Ipswich Building Society, Chief Executive, Paul Winter comments:

"We are offering an alternative to large financial institutions, challenging the status quo by committing to a branch network and offering members products you'd be hard-pressed to find elsewhere.

"We're improving performance and working to plan. We continue to offer a helping hand to our communities. Business leaders should not focus solely on profits. A healthy business is related to a community which supports and appreciates the products it offers."
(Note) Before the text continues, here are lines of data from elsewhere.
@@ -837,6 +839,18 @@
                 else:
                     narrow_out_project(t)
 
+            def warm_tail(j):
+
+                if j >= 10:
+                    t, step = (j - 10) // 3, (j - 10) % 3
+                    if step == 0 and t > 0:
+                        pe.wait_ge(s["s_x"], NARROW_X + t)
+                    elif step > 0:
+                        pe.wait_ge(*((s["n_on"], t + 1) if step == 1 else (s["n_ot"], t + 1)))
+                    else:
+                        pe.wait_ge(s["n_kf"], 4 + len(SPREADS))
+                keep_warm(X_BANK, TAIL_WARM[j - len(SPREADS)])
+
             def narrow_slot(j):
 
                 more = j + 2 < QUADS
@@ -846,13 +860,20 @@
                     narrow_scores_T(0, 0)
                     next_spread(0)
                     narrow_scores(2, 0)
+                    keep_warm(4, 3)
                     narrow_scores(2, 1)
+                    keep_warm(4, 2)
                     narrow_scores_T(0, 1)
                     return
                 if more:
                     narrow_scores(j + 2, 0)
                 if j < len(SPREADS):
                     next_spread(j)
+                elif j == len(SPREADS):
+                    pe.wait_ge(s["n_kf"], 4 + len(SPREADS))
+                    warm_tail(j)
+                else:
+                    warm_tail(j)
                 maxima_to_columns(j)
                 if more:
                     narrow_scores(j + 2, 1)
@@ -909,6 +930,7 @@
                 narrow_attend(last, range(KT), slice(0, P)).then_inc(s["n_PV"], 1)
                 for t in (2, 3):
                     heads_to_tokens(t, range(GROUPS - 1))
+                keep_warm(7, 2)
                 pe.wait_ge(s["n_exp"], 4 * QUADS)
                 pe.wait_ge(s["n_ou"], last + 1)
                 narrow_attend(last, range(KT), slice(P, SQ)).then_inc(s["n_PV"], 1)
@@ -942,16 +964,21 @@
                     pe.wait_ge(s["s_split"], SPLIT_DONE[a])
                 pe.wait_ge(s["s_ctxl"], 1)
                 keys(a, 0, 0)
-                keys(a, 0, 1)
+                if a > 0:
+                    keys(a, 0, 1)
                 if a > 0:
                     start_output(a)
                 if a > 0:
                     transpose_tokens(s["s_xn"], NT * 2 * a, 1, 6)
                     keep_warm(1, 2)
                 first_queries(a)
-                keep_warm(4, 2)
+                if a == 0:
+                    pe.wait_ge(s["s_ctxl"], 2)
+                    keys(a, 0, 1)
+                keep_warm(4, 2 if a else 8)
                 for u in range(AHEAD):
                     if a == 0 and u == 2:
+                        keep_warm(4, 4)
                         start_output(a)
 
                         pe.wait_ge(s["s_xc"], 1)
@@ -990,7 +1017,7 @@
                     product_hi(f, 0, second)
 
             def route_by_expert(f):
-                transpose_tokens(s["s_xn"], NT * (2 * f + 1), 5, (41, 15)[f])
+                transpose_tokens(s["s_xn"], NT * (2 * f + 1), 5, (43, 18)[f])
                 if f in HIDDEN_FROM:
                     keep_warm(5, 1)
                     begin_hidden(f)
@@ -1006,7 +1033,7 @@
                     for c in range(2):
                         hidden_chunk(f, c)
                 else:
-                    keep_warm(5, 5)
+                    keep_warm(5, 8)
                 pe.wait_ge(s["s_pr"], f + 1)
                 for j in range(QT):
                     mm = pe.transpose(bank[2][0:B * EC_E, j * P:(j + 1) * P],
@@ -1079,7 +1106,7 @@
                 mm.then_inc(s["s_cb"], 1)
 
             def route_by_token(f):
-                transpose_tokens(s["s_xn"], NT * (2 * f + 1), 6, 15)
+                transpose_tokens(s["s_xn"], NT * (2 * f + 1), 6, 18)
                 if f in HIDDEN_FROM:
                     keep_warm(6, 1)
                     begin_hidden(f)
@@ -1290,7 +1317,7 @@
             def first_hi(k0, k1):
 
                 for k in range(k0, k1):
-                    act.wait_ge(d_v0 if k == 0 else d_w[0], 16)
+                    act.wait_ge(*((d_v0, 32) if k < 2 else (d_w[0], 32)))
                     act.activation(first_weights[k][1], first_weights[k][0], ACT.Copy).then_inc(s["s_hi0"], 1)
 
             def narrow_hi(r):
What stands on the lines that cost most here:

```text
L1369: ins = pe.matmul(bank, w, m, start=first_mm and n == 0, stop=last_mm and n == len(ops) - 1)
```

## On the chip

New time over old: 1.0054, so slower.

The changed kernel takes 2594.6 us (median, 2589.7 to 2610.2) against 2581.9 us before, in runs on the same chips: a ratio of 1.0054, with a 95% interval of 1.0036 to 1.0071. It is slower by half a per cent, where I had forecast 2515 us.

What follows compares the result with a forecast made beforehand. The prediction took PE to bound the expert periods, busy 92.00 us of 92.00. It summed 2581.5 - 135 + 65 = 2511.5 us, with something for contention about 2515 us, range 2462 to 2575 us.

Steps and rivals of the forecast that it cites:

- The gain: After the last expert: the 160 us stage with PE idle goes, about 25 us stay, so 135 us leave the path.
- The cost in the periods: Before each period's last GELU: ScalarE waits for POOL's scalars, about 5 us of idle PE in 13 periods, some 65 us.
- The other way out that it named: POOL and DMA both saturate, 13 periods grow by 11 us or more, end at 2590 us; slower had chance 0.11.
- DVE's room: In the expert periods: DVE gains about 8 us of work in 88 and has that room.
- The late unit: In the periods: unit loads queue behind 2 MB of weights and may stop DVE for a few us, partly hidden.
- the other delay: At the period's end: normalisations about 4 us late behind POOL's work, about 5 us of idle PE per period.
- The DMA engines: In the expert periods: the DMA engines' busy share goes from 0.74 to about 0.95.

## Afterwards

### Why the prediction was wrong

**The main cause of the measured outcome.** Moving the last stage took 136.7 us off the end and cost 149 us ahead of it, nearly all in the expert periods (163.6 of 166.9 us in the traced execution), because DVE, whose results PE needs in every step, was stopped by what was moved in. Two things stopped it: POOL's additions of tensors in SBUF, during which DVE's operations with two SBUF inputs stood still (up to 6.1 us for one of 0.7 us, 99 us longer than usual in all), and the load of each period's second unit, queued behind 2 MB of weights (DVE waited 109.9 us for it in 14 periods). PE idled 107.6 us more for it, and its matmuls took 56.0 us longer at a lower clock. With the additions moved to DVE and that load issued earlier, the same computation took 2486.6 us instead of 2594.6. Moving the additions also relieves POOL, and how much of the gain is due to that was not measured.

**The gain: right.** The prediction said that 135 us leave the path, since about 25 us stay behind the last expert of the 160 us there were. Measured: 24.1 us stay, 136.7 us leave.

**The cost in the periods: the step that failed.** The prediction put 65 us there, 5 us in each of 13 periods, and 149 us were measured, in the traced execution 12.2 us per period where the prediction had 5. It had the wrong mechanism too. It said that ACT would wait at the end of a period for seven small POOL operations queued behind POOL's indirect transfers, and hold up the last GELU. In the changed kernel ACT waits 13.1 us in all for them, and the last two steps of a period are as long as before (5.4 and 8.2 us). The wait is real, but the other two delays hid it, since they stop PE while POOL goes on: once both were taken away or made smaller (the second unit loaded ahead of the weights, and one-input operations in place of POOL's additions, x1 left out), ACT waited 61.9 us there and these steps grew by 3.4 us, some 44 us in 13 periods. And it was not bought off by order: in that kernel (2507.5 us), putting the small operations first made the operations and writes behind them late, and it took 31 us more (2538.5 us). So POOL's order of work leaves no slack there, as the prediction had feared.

Financial results highlights:

  • Balance sheet growth of 4.3%, rising to £601 million in 2013
  • Increased total profits, (before tax) of £3 million
  • Increased mortgages and savings balances, (mortgage balances increased £21 million and savings balances increased £25 million)
  • Increased capital supporting growth, capital increased to £33 million from £31 million in 2012

Offering a helping hand:

  • Fundraising, raising £37,500 in 2013
  • Volunteering, 323 hours in 2013
  • Continuing to offer low deposit mortgages in the Society's heartland
  • Supporting sweat equity projects locally
  • Supporting financial literacy through 'Money Days' scheme and 'My Puppy app'

Your home may be repossessed if you do not keep up repayments on your mortgage.